Come detto, gli Stati Uniti hanno «bloccato le dichiarazioni del Consiglio di sicurezza delle Nazioni Unite che avrebbero chiesto un tale cessate il fuoco e incolpato Israele, compreso un linguaggio forte sui bambini palestinesi morti in gran numero. Gli Stati Uniti hanno affermato di aver bloccato quelle dichiarazioni perché non hanno condannato Hamas per aver violato il diritto internazionale», afferma Lubin. «È una posizione usuale degli Stati Uniti nei conflitti Israele-Hamas richiedere l’uguaglianza nel linguaggio rispetto ‘entrambe le parti’».
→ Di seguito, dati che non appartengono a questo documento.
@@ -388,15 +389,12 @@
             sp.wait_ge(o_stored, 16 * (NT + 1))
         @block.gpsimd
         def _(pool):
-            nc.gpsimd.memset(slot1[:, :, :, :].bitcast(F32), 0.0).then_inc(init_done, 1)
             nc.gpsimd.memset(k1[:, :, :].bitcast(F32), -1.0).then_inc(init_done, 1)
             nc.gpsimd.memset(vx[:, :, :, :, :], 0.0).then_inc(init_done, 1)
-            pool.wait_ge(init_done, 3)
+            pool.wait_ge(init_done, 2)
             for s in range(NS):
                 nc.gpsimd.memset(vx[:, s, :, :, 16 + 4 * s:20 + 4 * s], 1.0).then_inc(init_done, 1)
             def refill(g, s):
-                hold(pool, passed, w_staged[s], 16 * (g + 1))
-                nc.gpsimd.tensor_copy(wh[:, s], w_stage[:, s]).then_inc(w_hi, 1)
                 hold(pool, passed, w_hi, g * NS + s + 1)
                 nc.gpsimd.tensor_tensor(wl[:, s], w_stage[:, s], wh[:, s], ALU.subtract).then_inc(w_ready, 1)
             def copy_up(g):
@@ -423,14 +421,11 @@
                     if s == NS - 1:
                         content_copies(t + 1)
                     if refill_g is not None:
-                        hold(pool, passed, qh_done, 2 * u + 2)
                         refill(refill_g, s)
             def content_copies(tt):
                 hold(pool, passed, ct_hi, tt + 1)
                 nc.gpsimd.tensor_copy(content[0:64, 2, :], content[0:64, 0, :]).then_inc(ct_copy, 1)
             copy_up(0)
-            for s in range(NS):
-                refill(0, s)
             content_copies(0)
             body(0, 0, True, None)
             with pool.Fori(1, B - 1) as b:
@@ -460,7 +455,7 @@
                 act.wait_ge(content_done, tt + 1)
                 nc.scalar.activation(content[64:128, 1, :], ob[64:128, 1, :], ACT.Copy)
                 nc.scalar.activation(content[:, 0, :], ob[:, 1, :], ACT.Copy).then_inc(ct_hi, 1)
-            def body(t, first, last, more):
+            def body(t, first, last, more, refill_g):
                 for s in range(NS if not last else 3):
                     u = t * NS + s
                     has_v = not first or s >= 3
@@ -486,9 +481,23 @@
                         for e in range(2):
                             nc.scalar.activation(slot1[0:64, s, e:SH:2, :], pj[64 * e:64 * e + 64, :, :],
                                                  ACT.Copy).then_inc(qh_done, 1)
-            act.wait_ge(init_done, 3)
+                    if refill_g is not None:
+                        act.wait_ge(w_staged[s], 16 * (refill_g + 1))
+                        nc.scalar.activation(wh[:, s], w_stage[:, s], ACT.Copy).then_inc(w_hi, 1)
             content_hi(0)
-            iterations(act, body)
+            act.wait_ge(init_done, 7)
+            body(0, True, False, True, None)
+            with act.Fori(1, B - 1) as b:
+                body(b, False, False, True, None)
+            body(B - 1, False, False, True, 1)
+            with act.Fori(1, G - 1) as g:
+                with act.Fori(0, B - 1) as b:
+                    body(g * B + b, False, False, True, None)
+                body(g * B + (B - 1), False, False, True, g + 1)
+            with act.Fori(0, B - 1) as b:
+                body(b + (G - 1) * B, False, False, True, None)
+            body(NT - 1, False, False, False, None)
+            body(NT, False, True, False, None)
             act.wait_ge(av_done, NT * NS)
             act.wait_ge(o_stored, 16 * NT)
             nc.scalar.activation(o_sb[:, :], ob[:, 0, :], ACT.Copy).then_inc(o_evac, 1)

Tuttavia, alcune tendenze importanti stanno emergendo all’interno delle comunità ebraiche americane e del Partito Democratico, concordano i due studiosi. I progressisti del Congresso nel Partito Democratico ora hanno una visione diversa, afferma Lubin. «Insistono sul fatto che gli Stati Uniti devono riconoscere lo squilibrio di potere tra Israele, una superpotenza militare finanziata dagli Stati Uniti, e Gaza, un territorio occupato». L’alleanza americana è stata un ostacolo costante nel tentativo di richiamare Israele alle sue responsabilità. Anche all’interno delle comunità ebraiche americane sta cambiando qualcosa. «Molti ebrei americani stanno mostrando un crescente scetticismo sull’inflessibile perseguimento da parte di Netanyahu del conflitto tra Israele e Hamas. I lobbisti ebrei liberali stanno sfidando l’Amministrazione Biden ad opporsi agli sforzi israeliani per sfrattare i palestinesi a Gerusalemme est», afferma Maguire. «Alcuni eminenti politici democratici ora si oppongono pubblicamente alla posizione secondo cui il diritto di Israele all’autodifesa deve essere affermato dagli Stati Uniti, indipendentemente dal fatto che le loro azioni militari siano proporzionate».

Il diritto internazionale, afferma Lubin, «ha una funzione espressiva, stabilendo uno standard per il modo in cui i Paesi dovrebbero comportarsi. Nel tempo abbiamo visto queste norme giocare un ruolo crescente nel modo in cui i Paesi operano e quali azioni sono ritenute inaccettabili. Ad esempio, a seguito del rapporto Goldstone del 2009, Israele si è impegnato ad apportare diverse modifiche per ridurre al minimo le vittime civili, inclusa la limitazione dell’uso di munizioni al fosforo bianco, che causano gravi ustioni chimiche. Il diritto internazionale umanitario non è una panacea per tutti i mali del mondo. Ma queste regole sono un buon punto di partenza».

Aggiunge Maguire: «Il diritto internazionale -ostacolato dalle sue stesse istituzioni, rapporti di potere radicati e politicizzazione- non offre una soluzione chiara o rapida», perchè, afferma Lubin, il «diritto internazionale semplicemente manca degli strumenti necessari per far sì che i Paesi potenti ne rendano conto». Nel caso delle violazioni di questi 11 giorni di guerra c’è da prevedere sarà esattamente così, né Israele né Hamas risponderanno dei loro crimini.